You can complain about the “nanny state” all you like, but if people are not willing to take personal responsibility for their actions and not drive after having a few drinks, then the problem must be handled by government. Currently there is a potential bill that is receiving support from top party officials, the powerful Tavern League and Mothers Against Drunk Driving (MADD) that would mandate that ignition interlocks be installed on the cars owned by offenders.
There are details yet to be hammered out on this legislation, but it is certainly a step in the right direction and shows, thankfully, that at least some law makers are aware that Wisconsin highways are anything but safe because of the drunks.
I also have to add that the Milwaukee Journal Sentinel has done outstanding community service by publishing its series “Wasted in Wisconsin,” which has featured stories from counties throughout the state. You can read all of them by going to http://jsonline.com and scrolling down to the series logo.
The bill under consideration in the assembly calls for the ignition interlock, which is essentially a breathalyzer test before starting the car, to be placed on cars owned by individuals who are repeat offenders, or first time offenders who test at .15 (twice the legal limit) or higher. The sponsor of the bill, Rep. Tony Staskunas (D-West Allis), told the Journal-Sentinel that states such as New Mexico have experienced the locks as “one of the most effective ways of stopping drunk drivers.”
The bill would also require that the offender pay the freight to purchase the ignition interlock and a fee to administer the program. This is a good idea. The article also said other bills are pending, such as one that would mandate that a third offence be charged as a felony. Currently the fifth DUI is a felony, but only if the court recognizes previous offenses and does not make retroactive rulings about technicalities in the law.

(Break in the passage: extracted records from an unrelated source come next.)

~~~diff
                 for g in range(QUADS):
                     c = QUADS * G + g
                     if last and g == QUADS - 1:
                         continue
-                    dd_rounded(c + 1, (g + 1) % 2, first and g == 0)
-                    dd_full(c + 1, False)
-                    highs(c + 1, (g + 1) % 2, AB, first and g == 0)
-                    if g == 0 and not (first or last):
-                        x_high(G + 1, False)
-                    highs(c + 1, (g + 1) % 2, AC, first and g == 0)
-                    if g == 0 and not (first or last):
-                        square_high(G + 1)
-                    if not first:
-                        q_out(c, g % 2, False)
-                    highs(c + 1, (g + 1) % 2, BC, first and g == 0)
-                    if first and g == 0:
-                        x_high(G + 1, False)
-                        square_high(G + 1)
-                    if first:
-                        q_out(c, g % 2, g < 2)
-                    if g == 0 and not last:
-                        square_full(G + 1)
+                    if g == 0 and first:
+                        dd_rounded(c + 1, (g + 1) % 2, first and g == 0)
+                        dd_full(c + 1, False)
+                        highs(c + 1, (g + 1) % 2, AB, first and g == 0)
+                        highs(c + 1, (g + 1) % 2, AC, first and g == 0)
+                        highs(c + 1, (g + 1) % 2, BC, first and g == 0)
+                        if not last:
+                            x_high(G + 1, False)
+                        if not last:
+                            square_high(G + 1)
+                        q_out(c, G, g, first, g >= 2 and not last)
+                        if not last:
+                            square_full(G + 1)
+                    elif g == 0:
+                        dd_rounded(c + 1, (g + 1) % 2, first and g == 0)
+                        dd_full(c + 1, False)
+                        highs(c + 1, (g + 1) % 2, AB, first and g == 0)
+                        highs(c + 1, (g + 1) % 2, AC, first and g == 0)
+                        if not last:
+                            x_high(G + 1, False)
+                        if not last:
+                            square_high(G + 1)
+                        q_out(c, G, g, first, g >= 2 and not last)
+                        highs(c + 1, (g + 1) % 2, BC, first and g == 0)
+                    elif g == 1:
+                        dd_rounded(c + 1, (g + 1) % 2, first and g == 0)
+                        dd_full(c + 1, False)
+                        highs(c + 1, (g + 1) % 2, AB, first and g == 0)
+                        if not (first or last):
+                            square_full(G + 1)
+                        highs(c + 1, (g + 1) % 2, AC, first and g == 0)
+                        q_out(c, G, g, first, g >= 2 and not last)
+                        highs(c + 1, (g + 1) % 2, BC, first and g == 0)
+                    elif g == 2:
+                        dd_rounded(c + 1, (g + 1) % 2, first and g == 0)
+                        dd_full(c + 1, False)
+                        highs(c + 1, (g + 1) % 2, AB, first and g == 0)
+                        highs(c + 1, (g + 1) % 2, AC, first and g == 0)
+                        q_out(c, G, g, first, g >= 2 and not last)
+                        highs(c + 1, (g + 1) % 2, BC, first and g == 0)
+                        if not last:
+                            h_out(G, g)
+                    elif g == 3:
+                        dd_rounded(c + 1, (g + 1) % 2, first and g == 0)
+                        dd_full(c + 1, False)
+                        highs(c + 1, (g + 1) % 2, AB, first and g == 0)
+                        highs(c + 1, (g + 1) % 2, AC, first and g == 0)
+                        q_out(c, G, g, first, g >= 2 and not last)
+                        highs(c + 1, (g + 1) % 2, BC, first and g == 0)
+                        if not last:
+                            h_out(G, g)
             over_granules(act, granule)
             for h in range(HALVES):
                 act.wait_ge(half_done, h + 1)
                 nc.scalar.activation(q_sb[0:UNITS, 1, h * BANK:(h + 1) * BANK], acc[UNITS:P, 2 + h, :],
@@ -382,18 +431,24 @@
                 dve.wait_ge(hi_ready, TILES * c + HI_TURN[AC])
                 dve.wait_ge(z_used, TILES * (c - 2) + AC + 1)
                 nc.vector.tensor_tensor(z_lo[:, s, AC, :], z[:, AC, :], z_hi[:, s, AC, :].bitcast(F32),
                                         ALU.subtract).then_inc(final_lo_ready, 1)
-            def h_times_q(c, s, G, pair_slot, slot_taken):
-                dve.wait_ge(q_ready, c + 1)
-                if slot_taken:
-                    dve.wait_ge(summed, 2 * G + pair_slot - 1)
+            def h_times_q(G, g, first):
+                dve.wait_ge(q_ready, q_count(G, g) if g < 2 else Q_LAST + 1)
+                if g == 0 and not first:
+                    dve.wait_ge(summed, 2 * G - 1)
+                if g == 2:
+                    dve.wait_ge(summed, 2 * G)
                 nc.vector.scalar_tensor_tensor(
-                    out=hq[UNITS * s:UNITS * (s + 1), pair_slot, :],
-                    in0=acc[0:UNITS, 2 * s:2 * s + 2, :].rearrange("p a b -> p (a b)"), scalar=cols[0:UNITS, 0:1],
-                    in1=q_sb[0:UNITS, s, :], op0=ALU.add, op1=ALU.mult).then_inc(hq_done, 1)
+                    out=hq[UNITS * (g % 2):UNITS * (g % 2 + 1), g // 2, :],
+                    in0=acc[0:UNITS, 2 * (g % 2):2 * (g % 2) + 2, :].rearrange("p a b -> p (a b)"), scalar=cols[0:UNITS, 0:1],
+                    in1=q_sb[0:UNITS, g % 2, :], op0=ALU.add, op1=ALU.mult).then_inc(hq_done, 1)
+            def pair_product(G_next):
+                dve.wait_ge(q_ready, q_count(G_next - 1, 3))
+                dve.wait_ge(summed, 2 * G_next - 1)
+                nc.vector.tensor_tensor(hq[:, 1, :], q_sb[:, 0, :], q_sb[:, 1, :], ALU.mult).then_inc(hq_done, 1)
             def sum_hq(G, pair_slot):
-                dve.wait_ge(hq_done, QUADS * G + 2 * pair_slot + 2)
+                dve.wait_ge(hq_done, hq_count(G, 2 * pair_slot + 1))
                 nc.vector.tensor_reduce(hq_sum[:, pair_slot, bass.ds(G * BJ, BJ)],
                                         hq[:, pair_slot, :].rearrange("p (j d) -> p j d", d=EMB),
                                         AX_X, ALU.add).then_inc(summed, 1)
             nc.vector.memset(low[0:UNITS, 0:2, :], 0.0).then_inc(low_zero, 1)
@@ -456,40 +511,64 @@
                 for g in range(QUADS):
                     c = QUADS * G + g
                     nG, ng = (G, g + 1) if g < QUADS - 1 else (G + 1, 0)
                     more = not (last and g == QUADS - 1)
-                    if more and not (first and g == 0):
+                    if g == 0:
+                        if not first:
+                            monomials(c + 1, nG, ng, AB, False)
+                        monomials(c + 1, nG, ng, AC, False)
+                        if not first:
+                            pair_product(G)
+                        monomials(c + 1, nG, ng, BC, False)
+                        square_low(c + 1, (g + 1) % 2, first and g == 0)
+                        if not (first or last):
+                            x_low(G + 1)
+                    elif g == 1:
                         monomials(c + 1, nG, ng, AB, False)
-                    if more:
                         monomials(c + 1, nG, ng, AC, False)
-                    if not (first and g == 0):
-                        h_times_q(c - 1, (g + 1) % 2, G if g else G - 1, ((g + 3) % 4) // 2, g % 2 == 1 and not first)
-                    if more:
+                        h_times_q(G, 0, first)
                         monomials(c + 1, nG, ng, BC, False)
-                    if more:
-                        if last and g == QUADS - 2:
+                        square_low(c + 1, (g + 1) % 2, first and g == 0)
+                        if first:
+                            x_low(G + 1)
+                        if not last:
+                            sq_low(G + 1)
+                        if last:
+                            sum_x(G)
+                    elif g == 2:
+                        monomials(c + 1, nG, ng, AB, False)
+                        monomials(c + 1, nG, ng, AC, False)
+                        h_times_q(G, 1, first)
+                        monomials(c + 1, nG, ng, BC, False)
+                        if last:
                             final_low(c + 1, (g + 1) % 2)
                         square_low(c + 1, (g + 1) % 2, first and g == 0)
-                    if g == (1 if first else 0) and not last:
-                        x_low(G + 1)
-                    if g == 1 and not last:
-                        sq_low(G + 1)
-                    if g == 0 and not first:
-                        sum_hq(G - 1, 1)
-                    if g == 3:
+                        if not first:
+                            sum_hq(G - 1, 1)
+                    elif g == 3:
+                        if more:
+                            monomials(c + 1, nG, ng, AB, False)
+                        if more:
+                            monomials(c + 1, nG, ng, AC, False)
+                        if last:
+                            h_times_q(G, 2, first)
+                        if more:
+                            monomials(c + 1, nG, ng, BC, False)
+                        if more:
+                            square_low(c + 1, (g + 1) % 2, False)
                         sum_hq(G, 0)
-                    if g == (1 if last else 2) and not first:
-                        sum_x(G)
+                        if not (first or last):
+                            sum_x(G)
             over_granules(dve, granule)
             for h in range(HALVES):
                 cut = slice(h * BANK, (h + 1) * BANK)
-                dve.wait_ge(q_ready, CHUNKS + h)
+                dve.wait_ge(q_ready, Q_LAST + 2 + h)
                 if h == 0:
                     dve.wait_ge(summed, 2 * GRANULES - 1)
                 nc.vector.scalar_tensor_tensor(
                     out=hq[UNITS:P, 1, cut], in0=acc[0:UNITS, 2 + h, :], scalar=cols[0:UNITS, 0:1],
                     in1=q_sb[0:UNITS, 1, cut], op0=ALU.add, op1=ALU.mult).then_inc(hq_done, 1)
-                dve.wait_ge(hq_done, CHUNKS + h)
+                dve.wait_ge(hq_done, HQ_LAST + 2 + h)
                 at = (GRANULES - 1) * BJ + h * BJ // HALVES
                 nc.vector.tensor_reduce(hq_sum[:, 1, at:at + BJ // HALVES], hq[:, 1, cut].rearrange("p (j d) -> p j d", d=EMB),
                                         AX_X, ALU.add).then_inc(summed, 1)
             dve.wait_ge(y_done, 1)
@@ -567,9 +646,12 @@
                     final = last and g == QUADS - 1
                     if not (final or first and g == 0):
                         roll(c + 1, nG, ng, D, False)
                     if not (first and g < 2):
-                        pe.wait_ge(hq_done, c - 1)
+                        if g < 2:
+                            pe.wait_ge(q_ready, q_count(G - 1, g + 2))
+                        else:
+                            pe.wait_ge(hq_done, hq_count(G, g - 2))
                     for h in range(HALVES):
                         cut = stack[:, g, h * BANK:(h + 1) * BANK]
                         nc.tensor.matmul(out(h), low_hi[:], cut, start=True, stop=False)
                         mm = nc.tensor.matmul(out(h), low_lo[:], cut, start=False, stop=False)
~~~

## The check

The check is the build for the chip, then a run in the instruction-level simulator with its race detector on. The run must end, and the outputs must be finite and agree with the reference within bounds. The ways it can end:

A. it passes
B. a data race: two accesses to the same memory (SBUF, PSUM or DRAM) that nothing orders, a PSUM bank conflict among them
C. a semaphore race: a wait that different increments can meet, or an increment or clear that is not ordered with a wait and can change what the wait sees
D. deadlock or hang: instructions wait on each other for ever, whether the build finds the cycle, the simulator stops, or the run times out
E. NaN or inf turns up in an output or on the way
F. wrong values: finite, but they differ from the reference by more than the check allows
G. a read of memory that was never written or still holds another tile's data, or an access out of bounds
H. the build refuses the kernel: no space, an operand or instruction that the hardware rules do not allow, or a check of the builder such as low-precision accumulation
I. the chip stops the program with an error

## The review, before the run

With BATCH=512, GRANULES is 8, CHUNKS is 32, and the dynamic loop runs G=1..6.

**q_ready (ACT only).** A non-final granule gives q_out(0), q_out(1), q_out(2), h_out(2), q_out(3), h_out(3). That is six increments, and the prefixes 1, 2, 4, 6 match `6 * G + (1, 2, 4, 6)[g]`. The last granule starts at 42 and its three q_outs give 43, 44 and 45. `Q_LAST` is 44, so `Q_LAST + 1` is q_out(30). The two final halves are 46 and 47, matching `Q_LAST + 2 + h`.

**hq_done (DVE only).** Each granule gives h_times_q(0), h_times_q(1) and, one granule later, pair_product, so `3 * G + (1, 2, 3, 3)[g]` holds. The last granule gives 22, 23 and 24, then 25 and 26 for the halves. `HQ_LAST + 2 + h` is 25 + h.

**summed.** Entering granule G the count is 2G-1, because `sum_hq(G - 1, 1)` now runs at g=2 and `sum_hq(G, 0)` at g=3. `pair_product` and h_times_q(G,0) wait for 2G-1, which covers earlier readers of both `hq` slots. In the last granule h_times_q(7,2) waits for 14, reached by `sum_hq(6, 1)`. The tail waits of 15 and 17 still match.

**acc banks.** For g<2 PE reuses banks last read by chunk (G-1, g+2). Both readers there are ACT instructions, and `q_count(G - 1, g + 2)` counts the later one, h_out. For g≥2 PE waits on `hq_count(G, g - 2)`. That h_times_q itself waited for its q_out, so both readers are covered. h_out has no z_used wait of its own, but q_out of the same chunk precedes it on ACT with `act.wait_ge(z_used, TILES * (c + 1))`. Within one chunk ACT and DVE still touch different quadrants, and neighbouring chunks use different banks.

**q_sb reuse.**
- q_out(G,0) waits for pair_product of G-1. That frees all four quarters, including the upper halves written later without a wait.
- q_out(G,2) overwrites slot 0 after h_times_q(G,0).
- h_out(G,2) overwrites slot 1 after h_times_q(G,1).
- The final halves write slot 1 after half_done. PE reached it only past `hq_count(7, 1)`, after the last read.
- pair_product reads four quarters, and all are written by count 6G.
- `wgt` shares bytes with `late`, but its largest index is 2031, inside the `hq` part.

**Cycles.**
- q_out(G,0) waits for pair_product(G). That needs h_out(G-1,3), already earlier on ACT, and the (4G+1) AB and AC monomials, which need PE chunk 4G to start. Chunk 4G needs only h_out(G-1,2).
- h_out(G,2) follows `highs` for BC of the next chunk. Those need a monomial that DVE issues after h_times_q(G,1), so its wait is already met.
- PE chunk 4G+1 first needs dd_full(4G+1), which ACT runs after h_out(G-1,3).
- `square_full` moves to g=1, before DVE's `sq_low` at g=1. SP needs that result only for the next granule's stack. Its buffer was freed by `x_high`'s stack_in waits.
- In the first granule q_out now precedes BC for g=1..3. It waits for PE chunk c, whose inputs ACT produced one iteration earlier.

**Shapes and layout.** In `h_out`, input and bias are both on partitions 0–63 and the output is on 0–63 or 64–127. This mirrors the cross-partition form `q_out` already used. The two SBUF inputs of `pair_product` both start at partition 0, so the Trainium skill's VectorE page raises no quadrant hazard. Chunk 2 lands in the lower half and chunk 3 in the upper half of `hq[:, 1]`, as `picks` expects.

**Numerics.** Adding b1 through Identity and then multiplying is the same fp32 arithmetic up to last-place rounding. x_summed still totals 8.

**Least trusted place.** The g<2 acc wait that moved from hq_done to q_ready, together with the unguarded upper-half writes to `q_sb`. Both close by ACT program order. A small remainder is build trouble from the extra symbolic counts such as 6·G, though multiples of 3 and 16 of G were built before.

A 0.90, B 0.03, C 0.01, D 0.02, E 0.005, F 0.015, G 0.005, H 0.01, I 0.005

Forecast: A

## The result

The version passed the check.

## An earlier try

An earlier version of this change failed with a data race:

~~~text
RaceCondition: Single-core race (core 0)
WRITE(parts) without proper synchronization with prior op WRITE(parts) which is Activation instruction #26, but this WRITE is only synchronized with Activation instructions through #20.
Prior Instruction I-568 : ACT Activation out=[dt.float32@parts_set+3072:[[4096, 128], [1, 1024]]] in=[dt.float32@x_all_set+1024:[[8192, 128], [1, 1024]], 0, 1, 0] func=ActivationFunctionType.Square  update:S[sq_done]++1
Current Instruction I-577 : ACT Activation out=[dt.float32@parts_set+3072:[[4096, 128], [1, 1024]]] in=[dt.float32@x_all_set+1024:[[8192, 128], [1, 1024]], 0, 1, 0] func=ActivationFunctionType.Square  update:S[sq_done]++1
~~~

While the state assembly considers its version, the state senate is thinking along the lines of requiring ignition interlocks for a driver’s second offense if the person has a blood alcohol legal twice the legal limit. While I am not personally wild about this bill, one aspect has grabbed my attention and that is a provision for enhanced treatment opportunities. I don’t know what that means yet in terms of how the program would be implemented, but the discussion about treatment needs to be a part of the process.
This debate in Wisconsin government is long over due, but I support the effort and hope, like so many others, that the legislature doesn’t lose courage or its conviction to make our roads safer. Many times I have used this blog as a pulpit to preach personal responsibility, but if people are not expected to be responsible, or if they do not suffer the consequences of not being responsible, the community pays a huge price.
Some folks might assert that having to install an ignition interlock after a first offense is harsh. After all it’s only one offense. However, that is the one time a person gets caught. Think about it. For every time a repeat offender might get caught, how many other times has he/she driven drunk and not been caught?
I’m one of those people. In my youth I routinely drove drunk, but was never charged. I was stopped once, when I was 22, but the police officer didn’t cite me for my alcohol consumption, nor did he administer any breathalyzer test. He cited me for driving too fast for conditions, after I backed into a car in a parking lot. I appreciated his leniency, but I deserved much worse.
The Wisconsin Legislature has an opportunity to make a giant step forward in creating effective and responsible laws for drunk driving. Watching from the sidelines like an eager baseball fan, I wait for someone to step to the plate and hit one out of the park. We’ll see.